The government is worried about complacency with lifted restrictions – we all are. But it’s a fine balance to get right because we have to restart the economy and consider everybody’s mental health, too.
It’s such a complex situation and I’m glad I don’t have to make those decisions. They’re going to call it on the basis of science, on maths, on the figures, and I think that’s the right thing to do because we have done well and we have flattened the curve and the figures are not what they expected. But we can’t blow all that now. That said it is critical to keep people in good mental health and make sure they don’t ignore other big health issues, too.
So, life after COVID-19 – are you worried what it will be like on the other side for your young adults, with 22 per cent unemployment by the second quarter forecast?
It’s impossible to imagine where we are going to be post COVID-19, but statistically we know that the economy looks like it’s going to be in really big trouble. But I go back to that fact that I am not a worrier. There’s no point in me worrying about whether my children will get any work, I just think we have to go with hope, because if you don’t have hope, you don’t have anything. I believe we are a great country and if we can beat this and get
it under control, we’ll all get back up on the horse again and keep going. We’ll do okay. I just think we need to be positive and believe this will pass, because it will.
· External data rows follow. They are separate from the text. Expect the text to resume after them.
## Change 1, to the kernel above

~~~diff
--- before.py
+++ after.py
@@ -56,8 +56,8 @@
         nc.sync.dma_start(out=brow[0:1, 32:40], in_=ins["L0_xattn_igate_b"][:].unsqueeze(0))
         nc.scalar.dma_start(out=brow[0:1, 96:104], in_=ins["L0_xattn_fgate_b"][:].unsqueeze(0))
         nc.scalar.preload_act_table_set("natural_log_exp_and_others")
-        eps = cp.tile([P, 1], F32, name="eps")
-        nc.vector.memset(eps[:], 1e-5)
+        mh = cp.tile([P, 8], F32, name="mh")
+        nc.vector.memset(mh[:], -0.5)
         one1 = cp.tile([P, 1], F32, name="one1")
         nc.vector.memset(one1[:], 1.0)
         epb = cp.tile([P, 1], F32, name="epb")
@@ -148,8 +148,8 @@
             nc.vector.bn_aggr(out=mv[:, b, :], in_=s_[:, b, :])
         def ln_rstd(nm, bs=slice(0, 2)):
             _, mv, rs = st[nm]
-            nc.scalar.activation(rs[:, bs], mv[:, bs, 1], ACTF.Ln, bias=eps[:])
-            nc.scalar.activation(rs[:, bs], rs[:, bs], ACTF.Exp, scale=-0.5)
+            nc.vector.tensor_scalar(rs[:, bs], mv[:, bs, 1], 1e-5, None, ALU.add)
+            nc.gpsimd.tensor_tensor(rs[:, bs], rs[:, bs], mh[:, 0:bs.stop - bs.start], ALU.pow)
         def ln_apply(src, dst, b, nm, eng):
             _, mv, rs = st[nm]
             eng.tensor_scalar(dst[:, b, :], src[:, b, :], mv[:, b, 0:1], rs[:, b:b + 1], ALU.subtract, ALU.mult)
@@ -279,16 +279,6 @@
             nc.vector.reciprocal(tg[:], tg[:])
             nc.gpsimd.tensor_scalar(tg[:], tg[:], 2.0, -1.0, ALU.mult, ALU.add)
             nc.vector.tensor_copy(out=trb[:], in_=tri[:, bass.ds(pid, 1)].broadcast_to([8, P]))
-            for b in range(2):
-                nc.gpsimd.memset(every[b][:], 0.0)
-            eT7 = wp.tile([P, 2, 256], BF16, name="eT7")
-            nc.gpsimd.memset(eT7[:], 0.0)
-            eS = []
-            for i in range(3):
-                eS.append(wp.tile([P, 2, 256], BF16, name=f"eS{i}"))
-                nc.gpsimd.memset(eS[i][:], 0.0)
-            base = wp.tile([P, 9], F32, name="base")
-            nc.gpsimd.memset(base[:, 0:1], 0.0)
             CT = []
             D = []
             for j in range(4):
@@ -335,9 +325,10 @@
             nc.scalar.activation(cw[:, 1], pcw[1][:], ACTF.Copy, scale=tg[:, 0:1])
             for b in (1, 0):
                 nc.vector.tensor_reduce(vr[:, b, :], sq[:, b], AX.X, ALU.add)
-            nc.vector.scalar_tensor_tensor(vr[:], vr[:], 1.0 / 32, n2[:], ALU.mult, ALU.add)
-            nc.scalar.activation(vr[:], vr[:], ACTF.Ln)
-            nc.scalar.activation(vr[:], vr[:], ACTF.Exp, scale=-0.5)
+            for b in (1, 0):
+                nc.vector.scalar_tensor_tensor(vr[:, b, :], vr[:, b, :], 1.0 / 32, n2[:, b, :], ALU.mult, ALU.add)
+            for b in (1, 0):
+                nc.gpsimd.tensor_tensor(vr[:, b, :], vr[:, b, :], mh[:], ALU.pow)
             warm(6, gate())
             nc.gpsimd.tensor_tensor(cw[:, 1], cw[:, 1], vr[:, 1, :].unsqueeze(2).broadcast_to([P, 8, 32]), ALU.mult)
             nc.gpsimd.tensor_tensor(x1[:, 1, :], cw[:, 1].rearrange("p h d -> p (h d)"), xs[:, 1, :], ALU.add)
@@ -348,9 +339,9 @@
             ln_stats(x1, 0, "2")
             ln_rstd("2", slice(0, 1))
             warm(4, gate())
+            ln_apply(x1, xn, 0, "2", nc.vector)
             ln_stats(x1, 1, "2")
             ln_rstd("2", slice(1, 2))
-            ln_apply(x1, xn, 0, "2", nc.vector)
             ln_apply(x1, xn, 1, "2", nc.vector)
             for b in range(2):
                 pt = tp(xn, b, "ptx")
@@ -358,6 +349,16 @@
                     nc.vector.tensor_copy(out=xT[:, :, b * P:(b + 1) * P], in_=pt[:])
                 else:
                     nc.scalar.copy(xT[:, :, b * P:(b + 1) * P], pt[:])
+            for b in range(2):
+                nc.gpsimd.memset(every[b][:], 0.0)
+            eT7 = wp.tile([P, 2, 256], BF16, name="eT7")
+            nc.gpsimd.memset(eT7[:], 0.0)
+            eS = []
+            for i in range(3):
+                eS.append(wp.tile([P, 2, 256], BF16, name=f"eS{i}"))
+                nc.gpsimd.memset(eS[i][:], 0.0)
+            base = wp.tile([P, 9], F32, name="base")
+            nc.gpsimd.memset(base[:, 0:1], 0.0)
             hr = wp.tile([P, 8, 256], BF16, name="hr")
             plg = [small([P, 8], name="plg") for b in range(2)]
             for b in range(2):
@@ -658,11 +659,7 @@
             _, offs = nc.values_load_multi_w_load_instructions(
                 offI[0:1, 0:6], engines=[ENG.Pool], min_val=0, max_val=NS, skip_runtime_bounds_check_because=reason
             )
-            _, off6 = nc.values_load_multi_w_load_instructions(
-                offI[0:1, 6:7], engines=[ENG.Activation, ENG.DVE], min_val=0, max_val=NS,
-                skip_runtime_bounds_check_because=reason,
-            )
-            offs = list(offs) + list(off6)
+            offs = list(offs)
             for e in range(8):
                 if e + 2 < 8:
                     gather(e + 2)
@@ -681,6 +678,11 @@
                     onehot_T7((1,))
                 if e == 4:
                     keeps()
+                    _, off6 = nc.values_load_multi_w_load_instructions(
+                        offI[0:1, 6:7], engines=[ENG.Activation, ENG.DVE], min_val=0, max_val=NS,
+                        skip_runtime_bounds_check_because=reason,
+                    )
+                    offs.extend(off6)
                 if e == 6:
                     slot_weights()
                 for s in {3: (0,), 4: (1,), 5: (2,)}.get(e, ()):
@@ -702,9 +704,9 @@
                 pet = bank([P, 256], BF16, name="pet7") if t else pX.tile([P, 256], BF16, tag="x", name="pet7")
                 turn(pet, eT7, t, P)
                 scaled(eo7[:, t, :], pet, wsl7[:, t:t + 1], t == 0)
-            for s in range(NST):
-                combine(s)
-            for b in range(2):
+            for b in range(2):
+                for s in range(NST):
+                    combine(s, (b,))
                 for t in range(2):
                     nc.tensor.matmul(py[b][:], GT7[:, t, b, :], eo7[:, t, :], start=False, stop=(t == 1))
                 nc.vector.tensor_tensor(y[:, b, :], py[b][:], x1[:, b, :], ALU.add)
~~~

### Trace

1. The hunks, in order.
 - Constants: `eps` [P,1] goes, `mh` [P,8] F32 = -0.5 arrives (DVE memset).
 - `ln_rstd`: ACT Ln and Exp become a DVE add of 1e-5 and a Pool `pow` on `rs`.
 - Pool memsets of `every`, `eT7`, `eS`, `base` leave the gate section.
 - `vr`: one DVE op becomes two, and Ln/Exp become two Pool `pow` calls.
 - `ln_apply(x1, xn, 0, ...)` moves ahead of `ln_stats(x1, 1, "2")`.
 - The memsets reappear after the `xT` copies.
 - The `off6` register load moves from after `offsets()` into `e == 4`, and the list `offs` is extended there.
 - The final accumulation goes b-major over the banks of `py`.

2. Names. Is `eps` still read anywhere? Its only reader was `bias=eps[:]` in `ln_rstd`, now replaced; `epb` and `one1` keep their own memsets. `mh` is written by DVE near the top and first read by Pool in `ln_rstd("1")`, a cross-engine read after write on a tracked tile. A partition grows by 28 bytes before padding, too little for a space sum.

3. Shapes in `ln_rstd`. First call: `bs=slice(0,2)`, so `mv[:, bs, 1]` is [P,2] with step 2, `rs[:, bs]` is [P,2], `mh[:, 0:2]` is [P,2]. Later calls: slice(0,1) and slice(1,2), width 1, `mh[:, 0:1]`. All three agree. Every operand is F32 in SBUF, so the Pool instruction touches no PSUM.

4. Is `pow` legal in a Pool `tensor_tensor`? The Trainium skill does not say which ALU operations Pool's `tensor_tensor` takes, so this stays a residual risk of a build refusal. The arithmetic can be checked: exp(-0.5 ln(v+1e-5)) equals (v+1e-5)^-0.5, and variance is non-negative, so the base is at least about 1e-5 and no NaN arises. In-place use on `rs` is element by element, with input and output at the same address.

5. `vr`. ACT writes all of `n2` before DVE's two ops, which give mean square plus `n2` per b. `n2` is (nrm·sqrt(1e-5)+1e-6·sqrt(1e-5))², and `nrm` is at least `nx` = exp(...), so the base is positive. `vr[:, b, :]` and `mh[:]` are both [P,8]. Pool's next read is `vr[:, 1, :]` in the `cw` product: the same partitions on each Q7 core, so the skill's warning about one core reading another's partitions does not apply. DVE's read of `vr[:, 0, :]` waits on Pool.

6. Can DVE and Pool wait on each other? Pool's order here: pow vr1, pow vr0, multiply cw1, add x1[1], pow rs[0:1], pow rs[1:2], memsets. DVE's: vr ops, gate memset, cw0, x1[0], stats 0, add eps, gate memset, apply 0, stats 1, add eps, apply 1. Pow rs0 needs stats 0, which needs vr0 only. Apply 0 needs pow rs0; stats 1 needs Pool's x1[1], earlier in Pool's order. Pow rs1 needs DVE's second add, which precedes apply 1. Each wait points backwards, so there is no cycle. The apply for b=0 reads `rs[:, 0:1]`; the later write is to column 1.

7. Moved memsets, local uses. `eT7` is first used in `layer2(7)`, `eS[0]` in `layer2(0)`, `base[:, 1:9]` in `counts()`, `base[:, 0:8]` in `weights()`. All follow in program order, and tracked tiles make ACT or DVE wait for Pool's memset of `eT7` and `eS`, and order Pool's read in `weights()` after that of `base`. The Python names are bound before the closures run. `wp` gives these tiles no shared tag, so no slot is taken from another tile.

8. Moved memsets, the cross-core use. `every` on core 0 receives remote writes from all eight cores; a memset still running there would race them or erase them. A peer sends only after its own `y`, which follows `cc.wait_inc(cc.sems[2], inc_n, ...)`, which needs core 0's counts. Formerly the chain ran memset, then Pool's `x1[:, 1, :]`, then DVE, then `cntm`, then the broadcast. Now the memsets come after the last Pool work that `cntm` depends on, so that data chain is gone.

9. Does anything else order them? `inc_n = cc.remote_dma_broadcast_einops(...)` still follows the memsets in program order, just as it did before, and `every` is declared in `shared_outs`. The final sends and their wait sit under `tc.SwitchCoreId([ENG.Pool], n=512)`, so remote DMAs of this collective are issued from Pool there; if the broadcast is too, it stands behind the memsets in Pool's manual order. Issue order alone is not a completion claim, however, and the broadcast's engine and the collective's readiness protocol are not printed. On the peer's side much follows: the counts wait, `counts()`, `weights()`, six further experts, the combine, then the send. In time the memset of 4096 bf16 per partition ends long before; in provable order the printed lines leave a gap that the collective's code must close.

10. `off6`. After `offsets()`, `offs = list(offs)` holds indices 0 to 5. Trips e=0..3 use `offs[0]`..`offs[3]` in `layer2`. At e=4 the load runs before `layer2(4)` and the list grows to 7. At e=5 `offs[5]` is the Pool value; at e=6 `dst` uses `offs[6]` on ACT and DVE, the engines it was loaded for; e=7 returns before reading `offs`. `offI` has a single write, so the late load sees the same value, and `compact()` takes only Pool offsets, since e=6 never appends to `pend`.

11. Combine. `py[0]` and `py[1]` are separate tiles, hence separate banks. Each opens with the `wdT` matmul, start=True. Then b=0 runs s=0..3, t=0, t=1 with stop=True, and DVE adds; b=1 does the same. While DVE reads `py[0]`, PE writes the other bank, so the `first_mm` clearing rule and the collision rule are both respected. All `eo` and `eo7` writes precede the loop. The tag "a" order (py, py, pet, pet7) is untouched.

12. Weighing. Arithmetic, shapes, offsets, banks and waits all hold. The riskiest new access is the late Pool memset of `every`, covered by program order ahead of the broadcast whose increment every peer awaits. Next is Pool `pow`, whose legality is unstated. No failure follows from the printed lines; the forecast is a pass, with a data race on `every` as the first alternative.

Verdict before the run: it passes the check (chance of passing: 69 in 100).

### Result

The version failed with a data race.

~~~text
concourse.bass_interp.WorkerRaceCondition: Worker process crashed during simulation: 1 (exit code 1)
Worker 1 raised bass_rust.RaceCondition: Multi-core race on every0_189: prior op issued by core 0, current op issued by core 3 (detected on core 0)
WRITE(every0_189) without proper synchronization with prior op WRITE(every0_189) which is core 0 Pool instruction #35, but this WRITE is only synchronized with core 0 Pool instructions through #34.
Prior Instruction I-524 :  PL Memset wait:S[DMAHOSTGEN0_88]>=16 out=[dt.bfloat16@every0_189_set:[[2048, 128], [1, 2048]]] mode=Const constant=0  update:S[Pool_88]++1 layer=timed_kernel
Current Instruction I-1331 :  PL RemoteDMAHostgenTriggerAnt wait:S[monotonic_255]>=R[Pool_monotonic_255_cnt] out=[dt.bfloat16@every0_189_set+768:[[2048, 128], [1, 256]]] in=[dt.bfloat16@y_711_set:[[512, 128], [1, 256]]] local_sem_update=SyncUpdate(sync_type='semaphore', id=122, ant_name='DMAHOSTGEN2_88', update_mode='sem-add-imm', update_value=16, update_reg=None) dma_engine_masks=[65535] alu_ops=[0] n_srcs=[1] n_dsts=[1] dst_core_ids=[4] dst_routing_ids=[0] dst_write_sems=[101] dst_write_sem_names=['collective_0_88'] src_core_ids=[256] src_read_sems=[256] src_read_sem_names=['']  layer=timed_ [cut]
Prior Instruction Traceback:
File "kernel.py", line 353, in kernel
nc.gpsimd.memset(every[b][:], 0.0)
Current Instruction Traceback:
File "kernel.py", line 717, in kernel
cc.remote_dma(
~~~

What’s the first thing you’re dreaming about doing once lockdown is lifted and we’re told it’s safe to leave our homes and travel again?
We’ve already planned it – the whole family are going to Dingle, my favourite place on earth. The Dingle Skellig Hotel is where we stay and it looks out over Dingle Bay. As soon as this is over we are hitting the road.
Final words before we leave you?
I am very conscious of the fact that many people have lost loved ones and that this has been a terrible time for them. Also, for all those that are still ill and suffering. I am so grateful to our healthcare workers. One of my boys was very ill last year and was taken care of so
well. So massive thanks to the nurses, doctors, frontline healthcare workers, to all the people in the shops, and to the postwoman who comes to my door every day. I think this pandemic will make people think very differently about who we value in our society. Stay safe everyone.